Las caries son zonas dañadas de forma permanente en la superficie de los dientes que se convierten en pequeñas aberturas u orificios. Las caries se producen a causa de una combinación de factores, como bacterias en la boca, ingesta frecuente de tentempiés, bebidas azucaradas y limpieza dental deficiente.

Las caries dentales son uno de los problemas de salud más frecuentes en el mundo. Aparecen con especial frecuencia en los niños, adolescentes y adultos mayores. Sin embargo, todas las personas que tienen dientes pueden tener caries, incluso los bebés.

  • Dolor de muelas, dolor repentino o dolor que se produce sin causa aparente.
  • Sensibilidad en los dientes.
  • Dolor leve a agudo cuando comes o bebes algo dulce, caliente o frío.
  • Agujeros u hoyos visibles en los dientes.
  • Manchado marrón, negro o blanco en cualquier superficie de un diente.
  • Dolor cuando muerdes.
Las caries dentales son un proceso que ocurre con el tiempo. Así es cómo se forman las caries dentales: Formación de placa: La placa dental es una película transparente pegajosa que recubre los dientes. Se genera por comer muchos azúcares y almidones además no lavarse bien los dientes.
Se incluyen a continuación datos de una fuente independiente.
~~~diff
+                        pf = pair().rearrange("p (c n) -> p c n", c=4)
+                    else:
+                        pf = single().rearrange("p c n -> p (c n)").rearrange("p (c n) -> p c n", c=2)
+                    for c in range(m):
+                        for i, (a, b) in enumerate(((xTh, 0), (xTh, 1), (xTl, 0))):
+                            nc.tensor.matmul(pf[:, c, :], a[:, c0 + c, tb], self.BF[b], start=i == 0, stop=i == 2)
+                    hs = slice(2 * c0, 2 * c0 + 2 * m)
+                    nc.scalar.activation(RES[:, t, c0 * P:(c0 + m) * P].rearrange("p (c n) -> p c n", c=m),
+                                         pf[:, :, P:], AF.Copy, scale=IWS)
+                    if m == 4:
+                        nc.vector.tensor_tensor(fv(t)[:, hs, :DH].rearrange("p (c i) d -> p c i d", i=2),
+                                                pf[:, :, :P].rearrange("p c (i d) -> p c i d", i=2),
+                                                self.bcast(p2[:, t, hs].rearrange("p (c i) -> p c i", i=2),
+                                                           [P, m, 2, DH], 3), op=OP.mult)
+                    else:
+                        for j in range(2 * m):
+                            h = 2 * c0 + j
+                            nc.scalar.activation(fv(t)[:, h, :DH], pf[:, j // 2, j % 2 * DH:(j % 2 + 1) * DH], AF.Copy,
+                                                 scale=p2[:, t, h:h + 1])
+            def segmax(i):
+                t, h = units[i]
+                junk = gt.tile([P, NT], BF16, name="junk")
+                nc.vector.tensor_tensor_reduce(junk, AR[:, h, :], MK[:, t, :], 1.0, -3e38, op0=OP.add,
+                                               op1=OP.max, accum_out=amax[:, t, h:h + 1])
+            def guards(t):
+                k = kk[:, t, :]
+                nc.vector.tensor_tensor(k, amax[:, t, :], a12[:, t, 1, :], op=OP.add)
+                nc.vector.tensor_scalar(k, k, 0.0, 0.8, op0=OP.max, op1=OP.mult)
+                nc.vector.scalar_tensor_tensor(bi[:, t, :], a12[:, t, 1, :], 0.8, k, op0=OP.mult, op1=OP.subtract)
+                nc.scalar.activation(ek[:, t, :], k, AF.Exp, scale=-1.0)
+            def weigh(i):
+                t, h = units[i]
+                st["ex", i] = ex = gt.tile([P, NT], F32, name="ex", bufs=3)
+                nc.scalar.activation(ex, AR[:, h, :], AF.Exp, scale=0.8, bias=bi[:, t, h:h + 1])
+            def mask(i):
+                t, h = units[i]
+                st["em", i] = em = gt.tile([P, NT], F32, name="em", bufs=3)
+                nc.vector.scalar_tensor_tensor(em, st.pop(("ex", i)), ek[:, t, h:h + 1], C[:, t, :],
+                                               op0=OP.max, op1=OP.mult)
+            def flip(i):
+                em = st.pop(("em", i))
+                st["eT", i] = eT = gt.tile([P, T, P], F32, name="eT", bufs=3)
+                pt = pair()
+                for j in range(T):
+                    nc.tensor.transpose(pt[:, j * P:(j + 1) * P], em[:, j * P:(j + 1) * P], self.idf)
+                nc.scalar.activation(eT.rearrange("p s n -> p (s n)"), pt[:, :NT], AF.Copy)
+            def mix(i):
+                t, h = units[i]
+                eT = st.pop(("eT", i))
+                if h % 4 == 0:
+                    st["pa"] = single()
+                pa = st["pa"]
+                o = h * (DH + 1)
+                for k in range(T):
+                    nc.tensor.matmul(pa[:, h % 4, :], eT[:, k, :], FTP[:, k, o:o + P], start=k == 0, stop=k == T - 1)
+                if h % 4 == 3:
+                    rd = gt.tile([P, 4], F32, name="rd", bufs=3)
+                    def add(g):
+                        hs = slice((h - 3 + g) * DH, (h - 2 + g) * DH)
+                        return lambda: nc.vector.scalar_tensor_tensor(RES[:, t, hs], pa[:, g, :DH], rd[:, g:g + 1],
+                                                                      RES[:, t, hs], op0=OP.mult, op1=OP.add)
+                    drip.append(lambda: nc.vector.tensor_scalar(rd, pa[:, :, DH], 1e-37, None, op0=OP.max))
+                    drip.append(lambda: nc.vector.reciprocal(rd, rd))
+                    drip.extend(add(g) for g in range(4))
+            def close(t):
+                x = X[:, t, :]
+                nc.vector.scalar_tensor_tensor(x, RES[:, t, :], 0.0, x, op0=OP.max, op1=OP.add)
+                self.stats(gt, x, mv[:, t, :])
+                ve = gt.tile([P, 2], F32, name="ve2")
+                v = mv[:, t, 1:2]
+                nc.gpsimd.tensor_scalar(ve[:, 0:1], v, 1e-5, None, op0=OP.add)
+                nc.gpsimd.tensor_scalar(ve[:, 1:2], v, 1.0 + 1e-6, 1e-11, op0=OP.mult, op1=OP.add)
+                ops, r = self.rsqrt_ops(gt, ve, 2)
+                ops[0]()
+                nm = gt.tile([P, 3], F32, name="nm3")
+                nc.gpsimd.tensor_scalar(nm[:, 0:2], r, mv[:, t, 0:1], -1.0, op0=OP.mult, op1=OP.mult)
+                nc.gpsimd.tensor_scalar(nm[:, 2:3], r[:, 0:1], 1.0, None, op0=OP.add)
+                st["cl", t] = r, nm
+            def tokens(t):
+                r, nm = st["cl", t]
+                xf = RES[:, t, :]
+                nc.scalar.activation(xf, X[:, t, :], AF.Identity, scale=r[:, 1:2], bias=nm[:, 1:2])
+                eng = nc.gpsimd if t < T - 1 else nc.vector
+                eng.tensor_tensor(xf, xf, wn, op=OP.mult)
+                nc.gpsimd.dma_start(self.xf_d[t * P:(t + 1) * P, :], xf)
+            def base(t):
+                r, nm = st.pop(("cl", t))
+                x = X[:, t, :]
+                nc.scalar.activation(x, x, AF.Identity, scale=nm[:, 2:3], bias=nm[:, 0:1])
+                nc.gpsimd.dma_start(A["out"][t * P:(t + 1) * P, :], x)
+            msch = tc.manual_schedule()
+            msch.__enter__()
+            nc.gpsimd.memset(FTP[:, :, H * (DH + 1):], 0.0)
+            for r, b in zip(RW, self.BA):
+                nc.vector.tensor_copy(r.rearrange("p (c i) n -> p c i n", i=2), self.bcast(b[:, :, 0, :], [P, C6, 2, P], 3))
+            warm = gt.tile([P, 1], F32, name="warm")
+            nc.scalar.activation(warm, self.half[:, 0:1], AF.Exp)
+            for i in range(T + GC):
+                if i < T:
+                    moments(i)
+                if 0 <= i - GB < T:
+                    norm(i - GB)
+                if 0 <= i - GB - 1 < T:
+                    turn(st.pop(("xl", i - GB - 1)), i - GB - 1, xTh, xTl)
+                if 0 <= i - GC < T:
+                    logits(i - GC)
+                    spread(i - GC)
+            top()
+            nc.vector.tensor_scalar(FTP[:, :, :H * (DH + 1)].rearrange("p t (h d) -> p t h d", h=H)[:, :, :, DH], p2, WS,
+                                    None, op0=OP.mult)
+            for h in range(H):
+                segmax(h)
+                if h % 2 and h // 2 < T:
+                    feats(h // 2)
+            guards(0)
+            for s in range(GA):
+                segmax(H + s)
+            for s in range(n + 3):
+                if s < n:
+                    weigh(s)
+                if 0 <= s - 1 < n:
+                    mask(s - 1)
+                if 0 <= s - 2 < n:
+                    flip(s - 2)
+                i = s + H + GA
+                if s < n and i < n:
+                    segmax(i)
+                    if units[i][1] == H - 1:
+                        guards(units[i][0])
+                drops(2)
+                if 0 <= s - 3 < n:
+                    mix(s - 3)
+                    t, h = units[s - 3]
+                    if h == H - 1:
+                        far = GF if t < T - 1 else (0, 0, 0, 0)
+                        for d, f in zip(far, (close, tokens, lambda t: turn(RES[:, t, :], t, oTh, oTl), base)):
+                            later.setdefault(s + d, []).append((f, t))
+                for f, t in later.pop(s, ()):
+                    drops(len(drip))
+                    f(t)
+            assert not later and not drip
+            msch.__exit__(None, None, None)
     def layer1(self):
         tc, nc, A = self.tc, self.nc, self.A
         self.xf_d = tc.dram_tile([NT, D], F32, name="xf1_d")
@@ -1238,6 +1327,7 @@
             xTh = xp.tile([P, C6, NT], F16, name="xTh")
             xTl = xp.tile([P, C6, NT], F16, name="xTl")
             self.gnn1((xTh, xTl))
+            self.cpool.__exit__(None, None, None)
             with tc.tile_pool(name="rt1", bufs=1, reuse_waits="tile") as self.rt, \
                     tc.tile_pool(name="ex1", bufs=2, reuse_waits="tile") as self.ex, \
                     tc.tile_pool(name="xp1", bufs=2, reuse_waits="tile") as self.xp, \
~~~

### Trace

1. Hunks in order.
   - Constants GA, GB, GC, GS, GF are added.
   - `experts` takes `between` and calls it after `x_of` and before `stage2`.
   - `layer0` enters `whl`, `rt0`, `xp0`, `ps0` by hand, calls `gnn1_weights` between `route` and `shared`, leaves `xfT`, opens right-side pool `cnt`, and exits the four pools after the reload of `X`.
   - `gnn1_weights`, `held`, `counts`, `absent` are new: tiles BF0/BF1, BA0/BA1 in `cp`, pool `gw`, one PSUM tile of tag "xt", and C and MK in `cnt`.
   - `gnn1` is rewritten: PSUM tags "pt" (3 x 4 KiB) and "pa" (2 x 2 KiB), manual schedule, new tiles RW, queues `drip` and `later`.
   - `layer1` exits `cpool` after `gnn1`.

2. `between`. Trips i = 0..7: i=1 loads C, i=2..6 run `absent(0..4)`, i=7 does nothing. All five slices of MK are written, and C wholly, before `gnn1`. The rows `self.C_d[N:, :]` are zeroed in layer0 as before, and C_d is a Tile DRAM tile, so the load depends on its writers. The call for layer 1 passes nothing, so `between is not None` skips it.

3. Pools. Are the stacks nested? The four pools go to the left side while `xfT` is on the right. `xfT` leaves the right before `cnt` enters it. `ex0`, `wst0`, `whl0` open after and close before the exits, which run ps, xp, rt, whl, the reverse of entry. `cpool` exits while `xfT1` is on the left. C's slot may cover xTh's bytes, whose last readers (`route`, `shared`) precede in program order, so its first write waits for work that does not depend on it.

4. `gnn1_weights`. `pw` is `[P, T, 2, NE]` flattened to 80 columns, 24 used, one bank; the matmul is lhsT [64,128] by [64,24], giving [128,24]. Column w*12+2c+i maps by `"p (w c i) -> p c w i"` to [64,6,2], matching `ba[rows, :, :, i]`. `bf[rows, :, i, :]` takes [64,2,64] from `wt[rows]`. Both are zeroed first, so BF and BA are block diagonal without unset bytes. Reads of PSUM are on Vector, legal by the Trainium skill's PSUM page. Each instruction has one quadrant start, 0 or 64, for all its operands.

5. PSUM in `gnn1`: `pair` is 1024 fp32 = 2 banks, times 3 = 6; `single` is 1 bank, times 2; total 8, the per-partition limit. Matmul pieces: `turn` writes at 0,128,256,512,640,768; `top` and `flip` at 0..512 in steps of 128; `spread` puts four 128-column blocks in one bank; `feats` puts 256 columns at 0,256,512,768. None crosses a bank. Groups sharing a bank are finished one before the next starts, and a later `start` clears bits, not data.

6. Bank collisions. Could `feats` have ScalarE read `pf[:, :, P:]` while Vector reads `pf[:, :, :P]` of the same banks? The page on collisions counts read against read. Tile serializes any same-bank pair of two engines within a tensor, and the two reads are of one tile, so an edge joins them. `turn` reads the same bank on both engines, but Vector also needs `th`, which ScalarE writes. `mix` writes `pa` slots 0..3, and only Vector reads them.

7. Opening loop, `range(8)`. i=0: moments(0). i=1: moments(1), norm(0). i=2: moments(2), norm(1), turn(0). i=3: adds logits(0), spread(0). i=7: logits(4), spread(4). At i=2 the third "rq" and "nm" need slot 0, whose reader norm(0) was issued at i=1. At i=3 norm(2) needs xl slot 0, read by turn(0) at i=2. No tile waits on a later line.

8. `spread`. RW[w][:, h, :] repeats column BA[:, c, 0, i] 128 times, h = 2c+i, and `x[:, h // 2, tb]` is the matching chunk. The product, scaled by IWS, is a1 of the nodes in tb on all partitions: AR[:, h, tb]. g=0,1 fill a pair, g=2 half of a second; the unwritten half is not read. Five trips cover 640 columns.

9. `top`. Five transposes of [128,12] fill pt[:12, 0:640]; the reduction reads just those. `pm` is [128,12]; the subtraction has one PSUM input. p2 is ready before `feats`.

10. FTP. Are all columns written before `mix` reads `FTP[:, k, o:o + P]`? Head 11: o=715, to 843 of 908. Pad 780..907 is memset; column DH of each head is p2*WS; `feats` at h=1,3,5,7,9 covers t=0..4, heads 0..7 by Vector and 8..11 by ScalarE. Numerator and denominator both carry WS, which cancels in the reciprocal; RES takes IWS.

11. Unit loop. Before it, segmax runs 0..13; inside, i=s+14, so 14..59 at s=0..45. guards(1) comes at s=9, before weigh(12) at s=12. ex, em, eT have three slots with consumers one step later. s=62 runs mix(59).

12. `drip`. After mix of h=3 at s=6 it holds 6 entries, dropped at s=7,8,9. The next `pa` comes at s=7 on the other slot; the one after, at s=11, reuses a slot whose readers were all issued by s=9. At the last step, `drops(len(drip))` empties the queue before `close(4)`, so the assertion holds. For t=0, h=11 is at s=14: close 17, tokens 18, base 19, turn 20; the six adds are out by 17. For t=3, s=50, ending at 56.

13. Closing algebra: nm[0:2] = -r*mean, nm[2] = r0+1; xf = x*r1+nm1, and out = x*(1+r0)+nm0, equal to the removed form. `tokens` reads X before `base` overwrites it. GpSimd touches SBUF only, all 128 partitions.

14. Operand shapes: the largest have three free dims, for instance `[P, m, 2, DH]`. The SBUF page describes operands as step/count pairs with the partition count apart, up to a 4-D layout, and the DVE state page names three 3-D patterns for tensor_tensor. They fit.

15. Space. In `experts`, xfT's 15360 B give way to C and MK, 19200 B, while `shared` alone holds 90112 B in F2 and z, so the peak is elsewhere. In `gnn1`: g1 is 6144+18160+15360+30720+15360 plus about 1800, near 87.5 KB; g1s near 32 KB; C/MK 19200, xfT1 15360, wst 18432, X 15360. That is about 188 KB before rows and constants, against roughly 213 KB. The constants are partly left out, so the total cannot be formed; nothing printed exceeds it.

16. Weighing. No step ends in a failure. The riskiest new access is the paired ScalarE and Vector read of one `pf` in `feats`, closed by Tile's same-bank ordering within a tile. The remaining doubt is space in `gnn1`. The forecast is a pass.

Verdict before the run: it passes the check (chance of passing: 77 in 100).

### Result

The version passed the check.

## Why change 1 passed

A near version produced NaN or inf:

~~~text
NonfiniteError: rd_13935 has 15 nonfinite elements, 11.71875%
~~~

Ataques de placa: Los ácidos de la placa eliminan los minerales del esmalte externo y duro de los dientes. Esta erosión provoca aberturas u orificios diminutos en el esmalte, la primera etapa de las caries. Una vez que se desgastan partes del esmalte, las bacterias y el ácido llegan a la siguiente capa de los dientes, denominada «dentina». La dentina tiene pequeños tubos que se comunican directamente con el nervio del diente y provocan sensibilidad.
Destrucción continua: A medida que se forman las caries dentales, las bacterias y el ácido continúan su marcha a través de los dientes, trasladándose luego al material interior del diente (pulpa) que contiene nervios y vasos sanguíneos. La pulpa se inflama e irrita a causa de las bacterias. Dado que no hay espacio para que la inflamación se expanda en el interior de un diente, el nervio se oprime, lo que provoca dolor.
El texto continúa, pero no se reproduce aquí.